European diversification often brings with it smaller order sizes, higher product complexity, and more stringent traceability and sustainability demands, as well as shorter lead times. While this is good for some factories, it’s impossible for others built for big US ‘basic’ apparel programmes.
Guesh says the post‑AGOA reality forced her to accelerate Europe-facing moves. But opening a showroom in Germany and attending trade fairs in Italy were steps that required budgets, time and relationships she says many SMEs don’t have.
Mbonumutwa and others believe the African Continental Free Trade Area (AfCFTA) deal is a promising opportunity to ease reliance on exports beyond the region. In practice, though, since ratification in 2021, implementation remains uneven and only a subset of countries are actively trading under it, with major obstacles including infrastructure gaps, border delays, and bureaucracy slowing it down.
New manufacturing bets in West Africa — such as Arise IIP’s construction of industrial parks housing textile mills and garment factories in Benin and Nigeria — aim to build vertical cotton-to-garment capacity, but they are long-term plays that won’t quickly relieve the strain in existing hubs.
Third-Country Fabric Provisions

A key facet of AGOA is the third-country fabric provision available to US-determined “less developed” nations, which include Lesotho, Kenya and Madagascar. The provision means that garments from those nations can qualify as duty-free, even if the fabric used is imported.
Hughes says that the provision “has been critical for apparel production on the continent” because much of Africa still lacks sufficient upstream textile capacity, “especially in synthetics.”
US International Trade Commission data from 2021 found that over 98 percent of AGOA apparel imports used the third‑country fabric provision. But dependence on the provision is a sector design fault of AGOA’s making, according to Maiden, Mbonyumutwa and Dolat.

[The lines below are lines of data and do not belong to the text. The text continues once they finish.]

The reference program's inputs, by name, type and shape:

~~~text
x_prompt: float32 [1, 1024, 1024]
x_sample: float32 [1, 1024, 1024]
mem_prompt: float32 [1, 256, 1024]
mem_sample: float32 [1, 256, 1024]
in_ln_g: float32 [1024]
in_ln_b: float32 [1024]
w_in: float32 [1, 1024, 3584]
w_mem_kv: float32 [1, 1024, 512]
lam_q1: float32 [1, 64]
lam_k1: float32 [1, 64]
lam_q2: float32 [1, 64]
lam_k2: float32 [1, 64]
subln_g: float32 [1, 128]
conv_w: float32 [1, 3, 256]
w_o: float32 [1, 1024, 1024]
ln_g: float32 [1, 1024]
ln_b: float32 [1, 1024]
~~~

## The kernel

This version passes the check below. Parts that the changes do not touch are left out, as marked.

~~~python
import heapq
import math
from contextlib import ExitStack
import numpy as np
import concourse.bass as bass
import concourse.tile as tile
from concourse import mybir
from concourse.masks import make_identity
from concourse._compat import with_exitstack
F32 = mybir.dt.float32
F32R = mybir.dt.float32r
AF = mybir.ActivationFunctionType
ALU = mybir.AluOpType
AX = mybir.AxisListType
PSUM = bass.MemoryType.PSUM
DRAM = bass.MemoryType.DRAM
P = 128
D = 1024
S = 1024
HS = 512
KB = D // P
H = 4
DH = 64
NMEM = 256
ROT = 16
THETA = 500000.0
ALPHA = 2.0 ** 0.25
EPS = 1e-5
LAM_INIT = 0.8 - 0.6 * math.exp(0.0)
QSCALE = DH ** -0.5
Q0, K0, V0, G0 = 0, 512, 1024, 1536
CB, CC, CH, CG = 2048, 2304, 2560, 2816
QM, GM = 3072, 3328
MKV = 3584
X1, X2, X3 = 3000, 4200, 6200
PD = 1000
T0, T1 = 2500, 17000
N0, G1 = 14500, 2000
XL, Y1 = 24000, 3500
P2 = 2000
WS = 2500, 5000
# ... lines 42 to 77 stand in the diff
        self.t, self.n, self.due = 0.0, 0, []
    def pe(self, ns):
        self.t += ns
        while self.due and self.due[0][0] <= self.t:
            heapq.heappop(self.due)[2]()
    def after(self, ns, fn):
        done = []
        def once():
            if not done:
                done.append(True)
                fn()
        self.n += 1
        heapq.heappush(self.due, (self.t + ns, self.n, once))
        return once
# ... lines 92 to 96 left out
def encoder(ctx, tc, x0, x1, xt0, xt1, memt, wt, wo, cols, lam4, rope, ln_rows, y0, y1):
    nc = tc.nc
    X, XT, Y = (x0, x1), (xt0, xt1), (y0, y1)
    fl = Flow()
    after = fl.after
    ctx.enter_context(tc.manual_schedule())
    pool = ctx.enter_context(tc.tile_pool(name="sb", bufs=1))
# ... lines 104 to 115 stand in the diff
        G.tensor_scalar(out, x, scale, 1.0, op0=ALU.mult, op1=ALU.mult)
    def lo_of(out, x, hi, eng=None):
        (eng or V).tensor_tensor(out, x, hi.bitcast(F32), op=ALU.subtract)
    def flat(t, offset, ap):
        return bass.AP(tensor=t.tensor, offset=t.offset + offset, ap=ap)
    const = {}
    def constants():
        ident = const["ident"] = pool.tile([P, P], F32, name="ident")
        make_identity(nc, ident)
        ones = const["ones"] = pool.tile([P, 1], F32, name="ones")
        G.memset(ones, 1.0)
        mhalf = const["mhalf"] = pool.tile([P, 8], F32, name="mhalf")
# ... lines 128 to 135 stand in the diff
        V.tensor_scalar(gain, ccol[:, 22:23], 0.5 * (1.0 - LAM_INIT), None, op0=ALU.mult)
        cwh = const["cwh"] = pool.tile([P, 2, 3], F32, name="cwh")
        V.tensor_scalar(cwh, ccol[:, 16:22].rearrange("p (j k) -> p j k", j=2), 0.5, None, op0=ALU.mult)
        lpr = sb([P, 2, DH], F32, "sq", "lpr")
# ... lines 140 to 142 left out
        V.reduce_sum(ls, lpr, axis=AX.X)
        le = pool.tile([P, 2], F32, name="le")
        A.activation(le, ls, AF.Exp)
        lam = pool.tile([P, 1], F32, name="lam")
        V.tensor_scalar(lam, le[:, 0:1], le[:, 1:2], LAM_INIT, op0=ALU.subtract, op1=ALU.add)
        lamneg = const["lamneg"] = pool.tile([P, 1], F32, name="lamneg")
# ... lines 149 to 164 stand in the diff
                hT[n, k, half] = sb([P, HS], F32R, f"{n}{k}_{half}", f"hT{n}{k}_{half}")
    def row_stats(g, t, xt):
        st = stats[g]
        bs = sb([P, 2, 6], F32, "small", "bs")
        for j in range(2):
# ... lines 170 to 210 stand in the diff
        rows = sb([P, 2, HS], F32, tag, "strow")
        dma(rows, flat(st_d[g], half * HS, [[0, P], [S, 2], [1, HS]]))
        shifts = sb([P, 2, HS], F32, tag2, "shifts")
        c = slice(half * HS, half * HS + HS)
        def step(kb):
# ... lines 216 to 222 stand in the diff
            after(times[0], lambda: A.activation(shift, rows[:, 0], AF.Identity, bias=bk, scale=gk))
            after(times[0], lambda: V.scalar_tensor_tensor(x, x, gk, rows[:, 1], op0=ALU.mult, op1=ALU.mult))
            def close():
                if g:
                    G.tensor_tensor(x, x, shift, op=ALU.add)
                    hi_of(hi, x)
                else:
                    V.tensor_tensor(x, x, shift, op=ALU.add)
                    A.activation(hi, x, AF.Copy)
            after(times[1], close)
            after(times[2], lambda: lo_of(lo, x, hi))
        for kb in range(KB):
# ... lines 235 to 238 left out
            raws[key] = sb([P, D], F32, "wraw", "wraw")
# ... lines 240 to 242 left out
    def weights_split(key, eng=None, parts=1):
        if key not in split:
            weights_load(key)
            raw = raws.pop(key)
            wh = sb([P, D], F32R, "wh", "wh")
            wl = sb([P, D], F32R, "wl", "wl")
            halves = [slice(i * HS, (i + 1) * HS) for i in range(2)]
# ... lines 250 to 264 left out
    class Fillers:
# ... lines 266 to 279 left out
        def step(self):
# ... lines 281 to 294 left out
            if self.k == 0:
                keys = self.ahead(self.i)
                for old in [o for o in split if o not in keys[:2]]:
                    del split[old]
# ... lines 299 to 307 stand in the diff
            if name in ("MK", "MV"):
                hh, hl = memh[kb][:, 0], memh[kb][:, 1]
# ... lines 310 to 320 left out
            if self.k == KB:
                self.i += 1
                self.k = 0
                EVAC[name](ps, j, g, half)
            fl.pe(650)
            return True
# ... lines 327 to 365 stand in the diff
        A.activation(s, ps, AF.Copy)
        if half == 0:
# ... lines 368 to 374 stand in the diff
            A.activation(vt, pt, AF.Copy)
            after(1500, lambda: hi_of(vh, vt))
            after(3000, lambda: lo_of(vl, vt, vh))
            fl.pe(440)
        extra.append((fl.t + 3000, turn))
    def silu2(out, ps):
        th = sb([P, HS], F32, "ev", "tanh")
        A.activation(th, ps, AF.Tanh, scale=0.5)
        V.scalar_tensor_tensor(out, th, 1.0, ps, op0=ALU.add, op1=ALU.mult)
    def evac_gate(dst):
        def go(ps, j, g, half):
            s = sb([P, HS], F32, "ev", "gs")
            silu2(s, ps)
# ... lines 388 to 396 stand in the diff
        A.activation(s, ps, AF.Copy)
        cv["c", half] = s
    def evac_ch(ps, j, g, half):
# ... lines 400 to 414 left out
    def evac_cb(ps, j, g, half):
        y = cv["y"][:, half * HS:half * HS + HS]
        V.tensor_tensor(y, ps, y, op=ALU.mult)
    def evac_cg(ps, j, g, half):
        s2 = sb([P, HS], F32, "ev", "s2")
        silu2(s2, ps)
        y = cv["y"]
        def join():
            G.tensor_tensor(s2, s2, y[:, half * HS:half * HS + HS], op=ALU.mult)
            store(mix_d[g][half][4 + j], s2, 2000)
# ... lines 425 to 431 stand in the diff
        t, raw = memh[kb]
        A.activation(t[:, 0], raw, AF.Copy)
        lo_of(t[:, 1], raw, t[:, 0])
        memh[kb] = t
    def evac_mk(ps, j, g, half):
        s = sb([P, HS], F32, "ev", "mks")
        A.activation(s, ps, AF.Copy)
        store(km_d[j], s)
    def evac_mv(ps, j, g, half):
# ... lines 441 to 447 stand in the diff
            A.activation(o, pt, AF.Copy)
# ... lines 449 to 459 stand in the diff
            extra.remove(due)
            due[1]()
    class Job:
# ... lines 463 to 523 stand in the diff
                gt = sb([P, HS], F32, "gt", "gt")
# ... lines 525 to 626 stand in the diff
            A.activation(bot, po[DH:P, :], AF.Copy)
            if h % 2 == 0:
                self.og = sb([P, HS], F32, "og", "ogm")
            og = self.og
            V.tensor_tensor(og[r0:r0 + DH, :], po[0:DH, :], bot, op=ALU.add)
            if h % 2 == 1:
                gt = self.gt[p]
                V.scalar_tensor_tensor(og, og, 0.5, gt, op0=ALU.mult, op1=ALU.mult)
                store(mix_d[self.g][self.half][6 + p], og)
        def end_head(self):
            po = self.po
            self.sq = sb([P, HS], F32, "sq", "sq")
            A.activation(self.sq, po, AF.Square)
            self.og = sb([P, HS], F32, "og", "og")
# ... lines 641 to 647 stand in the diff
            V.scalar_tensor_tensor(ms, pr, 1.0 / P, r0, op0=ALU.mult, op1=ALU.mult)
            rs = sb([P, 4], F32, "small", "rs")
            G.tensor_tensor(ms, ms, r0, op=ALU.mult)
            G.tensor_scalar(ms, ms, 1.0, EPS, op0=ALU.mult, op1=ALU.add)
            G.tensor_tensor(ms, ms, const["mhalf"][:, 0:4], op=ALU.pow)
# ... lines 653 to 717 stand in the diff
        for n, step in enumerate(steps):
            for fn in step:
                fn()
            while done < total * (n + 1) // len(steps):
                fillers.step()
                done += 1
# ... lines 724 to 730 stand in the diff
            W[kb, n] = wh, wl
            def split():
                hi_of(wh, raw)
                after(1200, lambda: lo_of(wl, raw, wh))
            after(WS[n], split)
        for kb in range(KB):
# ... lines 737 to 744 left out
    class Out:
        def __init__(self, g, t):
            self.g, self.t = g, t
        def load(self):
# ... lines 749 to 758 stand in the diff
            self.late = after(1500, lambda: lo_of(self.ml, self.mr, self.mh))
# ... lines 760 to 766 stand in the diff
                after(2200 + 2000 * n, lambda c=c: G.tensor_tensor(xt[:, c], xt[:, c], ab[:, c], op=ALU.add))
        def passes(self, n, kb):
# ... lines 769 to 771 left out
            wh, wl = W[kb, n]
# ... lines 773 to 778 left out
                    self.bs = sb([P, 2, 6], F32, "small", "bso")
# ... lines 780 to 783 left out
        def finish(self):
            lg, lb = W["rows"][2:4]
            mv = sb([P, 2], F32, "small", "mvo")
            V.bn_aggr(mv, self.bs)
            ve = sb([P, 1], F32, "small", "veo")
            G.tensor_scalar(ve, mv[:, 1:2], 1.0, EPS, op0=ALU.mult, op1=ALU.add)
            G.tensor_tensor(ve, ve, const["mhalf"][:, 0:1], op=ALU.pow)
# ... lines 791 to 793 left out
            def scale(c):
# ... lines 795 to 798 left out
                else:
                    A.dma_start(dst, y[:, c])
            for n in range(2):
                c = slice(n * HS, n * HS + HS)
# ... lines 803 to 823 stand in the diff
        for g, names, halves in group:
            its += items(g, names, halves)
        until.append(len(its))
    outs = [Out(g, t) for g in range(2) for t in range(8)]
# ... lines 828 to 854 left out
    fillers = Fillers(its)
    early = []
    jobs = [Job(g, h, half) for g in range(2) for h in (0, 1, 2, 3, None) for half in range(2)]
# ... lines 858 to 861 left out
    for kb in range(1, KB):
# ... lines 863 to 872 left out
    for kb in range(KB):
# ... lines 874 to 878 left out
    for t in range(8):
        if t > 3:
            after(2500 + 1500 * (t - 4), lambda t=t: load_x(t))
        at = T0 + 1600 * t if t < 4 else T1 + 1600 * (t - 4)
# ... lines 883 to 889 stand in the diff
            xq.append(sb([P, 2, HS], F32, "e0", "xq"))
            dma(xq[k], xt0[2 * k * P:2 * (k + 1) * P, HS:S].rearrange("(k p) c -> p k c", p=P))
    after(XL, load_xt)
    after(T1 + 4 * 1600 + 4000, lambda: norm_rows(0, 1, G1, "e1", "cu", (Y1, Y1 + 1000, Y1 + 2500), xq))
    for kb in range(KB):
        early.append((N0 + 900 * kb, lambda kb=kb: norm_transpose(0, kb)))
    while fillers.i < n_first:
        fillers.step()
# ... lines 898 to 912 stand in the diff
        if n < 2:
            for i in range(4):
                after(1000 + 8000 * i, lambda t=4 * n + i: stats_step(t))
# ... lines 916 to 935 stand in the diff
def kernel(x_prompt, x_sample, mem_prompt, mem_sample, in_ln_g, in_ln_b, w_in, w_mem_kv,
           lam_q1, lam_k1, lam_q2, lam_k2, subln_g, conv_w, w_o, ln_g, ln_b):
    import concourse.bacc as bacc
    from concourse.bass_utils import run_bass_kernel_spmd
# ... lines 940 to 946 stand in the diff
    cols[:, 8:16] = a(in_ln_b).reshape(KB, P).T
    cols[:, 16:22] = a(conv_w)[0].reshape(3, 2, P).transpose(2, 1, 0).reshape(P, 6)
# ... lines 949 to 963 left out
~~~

“We have seen a tension that exists between the local textile and apparel ecosystem, versus EPZ (export processing zone) facilities,” says Dolat, who contends that EPZs are “set up to service an international client and remain extremely closed off to the local market and local designers, because all they’re seeking to service are international orders.”
Maiden questions whether the prevailing model of “mass-production for export from imported fabrics” is structurally “broken”, arguing that it incentivises low-value cut‑make‑trim operations delivering limited domestic tax benefits while still exposing workers to volatility. She likens Washington’s efforts to revive AGOA to “putting a plaster on a broken leg.”
Even if Washington reinstates AGOA, suppliers and brands will treat US access to Africa as unreliable and continue to diversify. As Mbonyumutwa puts it: “we really want to build an industry that will not be dependent on those trade agreements anymore.”